Gabi criou o canal DePretas, que aborda questões étnico-raciais e vivências pessoais. Atualmente, a influenciadora apoia a campanha do UNFPA Ela Decide, sobre saúde sexual e reprodutiva.

O encontro teve a presença ainda de Thereza Moreno, diretora financeira e presidente interina da Prudential Brasil, e Luciana Costa, gerente de recursos humanos da empresa norueguesa DNV GL. O debate foi mediado pela assistente de programa do UNFPA, Isadora Harvey.

Segundo Moreno, as mulheres negras ainda se encontram sub-representadas dentro de grandes empresas e em cargos de chefia. Para ela, é importante modificar a realidade investindo na diversidade.

“Ter diversidade, tanto de cor e etnia quanto de gênero, em um ambiente de trabalho cria uma atmosfera mais saudável, onde os valores vivenciados dentro da corporação podem ser difundidos para a vida pessoal e social dessas pessoas”, disse.

Moreno tem 49 anos e uma filha e um filho. Para chegar ao cargo que alcançou, o intervalo entre uma criança e outra foi de sete anos. “No mundo do trabalho, a gente precisa fazer escolhas, como tudo na vida. Eu escolhi adiar a maternidade para me dedicar ao trabalho, mas muitas mulheres não têm essa possibilidade, por isso as empresas devem abraçá-las”, defende.

No Brasil, as mulheres tendem a estudar mais que os homens. Em 2016, entre as pessoas com 25 anos ou mais que terminaram o ensino superior, 21,5% eram mulheres e 15,6%, homens, de acordo com o IBGE.
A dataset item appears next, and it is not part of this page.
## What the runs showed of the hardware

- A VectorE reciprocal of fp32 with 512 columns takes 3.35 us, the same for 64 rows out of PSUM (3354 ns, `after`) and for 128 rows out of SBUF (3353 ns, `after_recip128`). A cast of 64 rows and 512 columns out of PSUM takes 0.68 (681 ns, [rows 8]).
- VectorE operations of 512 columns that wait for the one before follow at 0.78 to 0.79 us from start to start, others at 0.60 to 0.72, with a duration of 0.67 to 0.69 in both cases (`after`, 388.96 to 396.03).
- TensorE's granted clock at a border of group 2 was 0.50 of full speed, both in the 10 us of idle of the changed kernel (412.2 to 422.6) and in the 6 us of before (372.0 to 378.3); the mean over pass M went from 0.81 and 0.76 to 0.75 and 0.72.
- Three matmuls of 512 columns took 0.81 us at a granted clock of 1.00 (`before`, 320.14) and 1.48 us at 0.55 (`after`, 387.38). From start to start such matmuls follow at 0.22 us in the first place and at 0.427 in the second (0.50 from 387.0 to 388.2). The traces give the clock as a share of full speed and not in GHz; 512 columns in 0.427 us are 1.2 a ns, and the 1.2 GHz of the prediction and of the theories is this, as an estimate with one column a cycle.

Mas a inclusão das afrodescendentes nesse nível da educação formal ainda é frágil. As participantes do evento afirmaram que a dificuldade para ingressar e terminar o ensino superior é um desafio imposto pelo racismo estrutural às mulheres negras. Isso acaba se refletindo também nas seleções para vagas de emprego e na própria atuação profissional.
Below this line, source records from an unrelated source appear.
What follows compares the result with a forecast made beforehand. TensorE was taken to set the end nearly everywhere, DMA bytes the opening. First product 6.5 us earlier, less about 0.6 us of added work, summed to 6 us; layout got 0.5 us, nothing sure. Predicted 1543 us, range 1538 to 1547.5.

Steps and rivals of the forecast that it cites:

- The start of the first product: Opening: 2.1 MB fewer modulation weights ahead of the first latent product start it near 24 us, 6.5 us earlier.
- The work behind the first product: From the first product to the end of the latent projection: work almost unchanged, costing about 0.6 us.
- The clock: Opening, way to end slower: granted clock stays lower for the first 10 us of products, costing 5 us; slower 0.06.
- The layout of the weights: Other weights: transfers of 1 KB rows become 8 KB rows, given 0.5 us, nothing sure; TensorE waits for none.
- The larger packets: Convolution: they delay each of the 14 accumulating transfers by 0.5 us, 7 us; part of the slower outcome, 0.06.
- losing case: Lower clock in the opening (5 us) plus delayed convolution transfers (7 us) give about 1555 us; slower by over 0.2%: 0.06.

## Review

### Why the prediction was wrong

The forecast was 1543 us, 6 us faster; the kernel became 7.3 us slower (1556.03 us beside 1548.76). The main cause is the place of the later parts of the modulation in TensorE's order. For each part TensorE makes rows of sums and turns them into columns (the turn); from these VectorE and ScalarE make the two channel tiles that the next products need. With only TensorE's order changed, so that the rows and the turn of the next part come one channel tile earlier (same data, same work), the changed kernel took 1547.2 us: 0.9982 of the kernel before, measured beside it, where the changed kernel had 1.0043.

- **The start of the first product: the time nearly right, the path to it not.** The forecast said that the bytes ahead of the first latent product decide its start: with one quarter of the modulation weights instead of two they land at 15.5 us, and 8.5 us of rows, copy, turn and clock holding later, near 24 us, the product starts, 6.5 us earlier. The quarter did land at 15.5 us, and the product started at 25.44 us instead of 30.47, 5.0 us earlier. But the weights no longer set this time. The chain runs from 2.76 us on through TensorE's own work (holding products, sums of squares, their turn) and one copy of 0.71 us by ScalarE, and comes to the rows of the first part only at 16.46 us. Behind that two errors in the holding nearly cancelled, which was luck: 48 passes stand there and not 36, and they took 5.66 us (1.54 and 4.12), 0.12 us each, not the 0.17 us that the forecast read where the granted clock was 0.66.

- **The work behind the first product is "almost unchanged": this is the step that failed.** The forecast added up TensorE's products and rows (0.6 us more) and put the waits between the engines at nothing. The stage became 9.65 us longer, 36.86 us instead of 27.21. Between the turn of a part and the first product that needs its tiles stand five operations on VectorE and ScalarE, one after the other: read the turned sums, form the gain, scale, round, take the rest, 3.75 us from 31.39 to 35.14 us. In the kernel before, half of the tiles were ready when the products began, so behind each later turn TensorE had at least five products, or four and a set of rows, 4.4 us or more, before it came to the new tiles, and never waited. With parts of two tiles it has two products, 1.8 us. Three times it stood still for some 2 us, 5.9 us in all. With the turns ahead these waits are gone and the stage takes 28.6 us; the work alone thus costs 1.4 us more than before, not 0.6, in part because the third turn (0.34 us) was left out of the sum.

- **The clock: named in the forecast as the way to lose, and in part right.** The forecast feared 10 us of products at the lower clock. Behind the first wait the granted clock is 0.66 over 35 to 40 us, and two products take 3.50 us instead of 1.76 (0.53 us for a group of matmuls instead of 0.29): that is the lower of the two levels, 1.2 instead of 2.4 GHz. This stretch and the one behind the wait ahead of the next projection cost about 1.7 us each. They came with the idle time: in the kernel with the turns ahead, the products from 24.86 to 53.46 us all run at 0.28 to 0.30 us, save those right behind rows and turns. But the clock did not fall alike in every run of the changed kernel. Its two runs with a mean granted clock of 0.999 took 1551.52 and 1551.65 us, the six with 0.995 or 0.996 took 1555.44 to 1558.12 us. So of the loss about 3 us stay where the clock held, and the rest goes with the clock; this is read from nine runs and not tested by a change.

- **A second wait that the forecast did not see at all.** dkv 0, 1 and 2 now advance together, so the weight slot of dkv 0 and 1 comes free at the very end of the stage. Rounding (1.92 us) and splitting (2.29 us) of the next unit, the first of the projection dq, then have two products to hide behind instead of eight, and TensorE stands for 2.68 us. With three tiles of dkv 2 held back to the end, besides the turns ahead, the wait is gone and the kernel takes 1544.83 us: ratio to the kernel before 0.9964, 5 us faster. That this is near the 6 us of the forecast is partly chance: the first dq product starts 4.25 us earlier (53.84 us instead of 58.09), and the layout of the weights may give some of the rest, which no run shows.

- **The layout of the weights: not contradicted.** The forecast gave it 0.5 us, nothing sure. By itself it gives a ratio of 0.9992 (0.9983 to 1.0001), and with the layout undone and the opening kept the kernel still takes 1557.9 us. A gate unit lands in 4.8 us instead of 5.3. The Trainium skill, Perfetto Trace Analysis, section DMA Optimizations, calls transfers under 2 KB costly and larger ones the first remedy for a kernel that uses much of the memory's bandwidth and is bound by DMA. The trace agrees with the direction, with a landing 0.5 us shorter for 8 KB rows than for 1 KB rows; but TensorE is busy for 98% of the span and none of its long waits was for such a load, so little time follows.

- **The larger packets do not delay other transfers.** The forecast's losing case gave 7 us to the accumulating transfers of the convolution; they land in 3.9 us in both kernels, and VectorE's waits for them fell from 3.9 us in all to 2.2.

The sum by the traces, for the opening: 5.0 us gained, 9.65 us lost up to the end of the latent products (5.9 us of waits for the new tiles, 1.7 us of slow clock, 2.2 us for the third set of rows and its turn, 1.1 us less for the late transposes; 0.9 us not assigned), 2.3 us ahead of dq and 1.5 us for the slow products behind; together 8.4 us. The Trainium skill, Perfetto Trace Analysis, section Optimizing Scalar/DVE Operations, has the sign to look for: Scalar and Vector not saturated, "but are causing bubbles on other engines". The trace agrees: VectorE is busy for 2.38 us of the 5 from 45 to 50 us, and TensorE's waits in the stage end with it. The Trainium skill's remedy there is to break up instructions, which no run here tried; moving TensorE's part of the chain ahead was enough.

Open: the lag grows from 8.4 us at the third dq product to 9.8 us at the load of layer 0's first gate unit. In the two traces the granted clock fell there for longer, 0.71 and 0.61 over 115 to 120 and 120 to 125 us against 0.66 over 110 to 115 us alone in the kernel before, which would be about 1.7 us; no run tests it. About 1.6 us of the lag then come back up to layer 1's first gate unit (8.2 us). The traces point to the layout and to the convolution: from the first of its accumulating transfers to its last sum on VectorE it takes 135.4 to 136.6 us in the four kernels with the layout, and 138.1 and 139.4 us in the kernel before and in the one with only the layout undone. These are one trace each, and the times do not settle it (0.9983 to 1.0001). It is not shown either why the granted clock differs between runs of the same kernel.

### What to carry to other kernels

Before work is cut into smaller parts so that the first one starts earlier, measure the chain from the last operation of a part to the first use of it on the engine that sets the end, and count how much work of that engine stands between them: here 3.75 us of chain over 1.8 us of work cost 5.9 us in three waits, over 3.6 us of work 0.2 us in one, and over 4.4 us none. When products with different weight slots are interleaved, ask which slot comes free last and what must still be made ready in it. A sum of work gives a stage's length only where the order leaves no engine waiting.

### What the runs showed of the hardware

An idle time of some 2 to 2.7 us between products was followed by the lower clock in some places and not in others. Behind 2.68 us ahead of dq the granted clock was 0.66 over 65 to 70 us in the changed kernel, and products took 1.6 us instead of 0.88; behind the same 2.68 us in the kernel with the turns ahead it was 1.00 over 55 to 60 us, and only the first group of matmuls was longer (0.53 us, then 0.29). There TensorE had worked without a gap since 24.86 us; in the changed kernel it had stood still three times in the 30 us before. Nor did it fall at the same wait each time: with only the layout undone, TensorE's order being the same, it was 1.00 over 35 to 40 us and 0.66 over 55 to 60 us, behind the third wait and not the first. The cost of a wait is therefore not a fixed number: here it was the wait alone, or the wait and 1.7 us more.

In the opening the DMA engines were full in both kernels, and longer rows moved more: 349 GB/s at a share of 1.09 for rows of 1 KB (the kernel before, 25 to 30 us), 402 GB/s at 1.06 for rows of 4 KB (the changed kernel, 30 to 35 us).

Para Luciana Costa, um mercado de trabalho mais inclusivo depende da busca efetiva por profissionais negras. A gestora afirmou que dar oportunidades de desenvolvimento para as afrodescendentes passa pelo interesse de quem contrata.

“Eu creio que os processos de recrutamento devem ser revistos pelas empresas, pois quando uma pessoa é negra, ela necessita ser muito mais qualificada. Isso gera uma distinção na equipe”, ressaltou.